*** Opening of INFORMATION ***
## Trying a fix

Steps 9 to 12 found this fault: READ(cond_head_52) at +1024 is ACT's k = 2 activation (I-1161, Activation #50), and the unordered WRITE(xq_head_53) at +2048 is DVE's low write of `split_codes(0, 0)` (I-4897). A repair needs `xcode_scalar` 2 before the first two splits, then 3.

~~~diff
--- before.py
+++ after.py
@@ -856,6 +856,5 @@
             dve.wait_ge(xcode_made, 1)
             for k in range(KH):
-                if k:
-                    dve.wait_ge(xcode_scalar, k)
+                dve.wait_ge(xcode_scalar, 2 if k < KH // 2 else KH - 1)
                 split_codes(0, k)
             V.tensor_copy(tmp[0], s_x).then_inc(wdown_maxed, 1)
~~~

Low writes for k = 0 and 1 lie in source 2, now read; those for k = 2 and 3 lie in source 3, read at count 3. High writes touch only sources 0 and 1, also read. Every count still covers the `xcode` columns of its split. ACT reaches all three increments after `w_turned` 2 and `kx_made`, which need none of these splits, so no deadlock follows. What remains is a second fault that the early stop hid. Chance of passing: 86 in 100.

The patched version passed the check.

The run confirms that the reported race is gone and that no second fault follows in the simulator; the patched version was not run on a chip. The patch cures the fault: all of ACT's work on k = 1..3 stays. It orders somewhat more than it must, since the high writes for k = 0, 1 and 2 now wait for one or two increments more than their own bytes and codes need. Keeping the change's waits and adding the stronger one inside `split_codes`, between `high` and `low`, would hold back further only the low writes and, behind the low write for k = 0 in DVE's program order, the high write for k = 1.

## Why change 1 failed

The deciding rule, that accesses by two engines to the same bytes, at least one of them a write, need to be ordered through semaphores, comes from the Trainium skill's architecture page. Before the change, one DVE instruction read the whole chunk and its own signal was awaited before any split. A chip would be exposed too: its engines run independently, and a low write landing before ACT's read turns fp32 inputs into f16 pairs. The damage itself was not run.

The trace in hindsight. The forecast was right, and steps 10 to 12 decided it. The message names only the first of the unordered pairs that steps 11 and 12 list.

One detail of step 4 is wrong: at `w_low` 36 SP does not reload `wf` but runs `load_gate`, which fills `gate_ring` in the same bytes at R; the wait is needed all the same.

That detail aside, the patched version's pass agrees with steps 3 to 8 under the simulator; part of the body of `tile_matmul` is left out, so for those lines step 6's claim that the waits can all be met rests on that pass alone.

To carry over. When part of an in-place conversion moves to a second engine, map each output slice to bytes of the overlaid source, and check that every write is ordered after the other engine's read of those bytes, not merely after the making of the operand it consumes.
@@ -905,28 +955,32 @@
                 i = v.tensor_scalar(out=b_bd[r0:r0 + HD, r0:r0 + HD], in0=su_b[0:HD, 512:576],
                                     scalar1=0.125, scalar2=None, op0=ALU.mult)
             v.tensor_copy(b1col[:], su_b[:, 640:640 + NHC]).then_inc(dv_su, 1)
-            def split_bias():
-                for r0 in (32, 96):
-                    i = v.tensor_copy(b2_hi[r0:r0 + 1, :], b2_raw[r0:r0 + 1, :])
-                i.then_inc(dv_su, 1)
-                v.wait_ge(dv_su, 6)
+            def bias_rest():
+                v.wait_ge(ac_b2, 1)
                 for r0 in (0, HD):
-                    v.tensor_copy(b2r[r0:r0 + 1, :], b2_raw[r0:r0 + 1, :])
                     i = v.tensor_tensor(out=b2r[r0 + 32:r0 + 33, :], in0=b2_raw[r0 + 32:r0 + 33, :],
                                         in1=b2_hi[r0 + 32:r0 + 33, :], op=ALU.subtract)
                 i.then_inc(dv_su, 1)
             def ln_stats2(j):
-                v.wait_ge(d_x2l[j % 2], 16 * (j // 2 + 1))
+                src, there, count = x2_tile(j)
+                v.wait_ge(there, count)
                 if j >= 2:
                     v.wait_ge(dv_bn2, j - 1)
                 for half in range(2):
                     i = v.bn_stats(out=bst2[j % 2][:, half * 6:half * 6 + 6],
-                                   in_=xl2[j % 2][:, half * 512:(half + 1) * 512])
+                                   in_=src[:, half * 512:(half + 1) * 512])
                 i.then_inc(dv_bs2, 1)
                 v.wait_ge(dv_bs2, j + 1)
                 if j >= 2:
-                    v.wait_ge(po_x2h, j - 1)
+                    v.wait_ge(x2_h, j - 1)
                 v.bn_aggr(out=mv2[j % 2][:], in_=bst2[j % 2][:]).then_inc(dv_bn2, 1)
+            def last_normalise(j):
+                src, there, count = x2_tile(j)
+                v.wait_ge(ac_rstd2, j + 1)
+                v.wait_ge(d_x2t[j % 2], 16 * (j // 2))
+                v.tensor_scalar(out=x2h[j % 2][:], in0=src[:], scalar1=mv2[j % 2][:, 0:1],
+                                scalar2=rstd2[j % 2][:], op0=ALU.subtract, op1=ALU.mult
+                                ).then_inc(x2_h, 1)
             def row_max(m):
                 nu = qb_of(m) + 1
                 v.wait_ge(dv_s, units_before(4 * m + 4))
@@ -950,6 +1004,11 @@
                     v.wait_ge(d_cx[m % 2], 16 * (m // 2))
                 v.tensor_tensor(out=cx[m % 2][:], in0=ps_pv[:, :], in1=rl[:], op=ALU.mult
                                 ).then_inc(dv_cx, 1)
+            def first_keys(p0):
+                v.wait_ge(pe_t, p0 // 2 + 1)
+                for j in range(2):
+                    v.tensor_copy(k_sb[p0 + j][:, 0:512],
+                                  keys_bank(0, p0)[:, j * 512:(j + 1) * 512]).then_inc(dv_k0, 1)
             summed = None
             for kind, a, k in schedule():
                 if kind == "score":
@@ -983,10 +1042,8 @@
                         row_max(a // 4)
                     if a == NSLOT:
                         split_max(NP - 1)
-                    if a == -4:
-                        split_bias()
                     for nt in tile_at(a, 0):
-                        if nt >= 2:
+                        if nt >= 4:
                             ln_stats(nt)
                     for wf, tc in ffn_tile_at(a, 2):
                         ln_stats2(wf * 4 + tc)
*** Close of INFORMATION ***
Starting at the line above that holds "v.wait_ge(ac_rstd2, j + 1)" and ending at the line that holds "2][:], in0=src[:], scalar1=mv2[j", transcribe each line exactly and include no other lines.

+                v.wait_ge(ac_rstd2, j + 1)
+                v.wait_ge(d_x2t[j % 2], 16 * (j // 2))
+                v.tensor_scalar(out=x2h[j % 2][:], in0=src[:], scalar1=mv2[j % 2][:, 0:1],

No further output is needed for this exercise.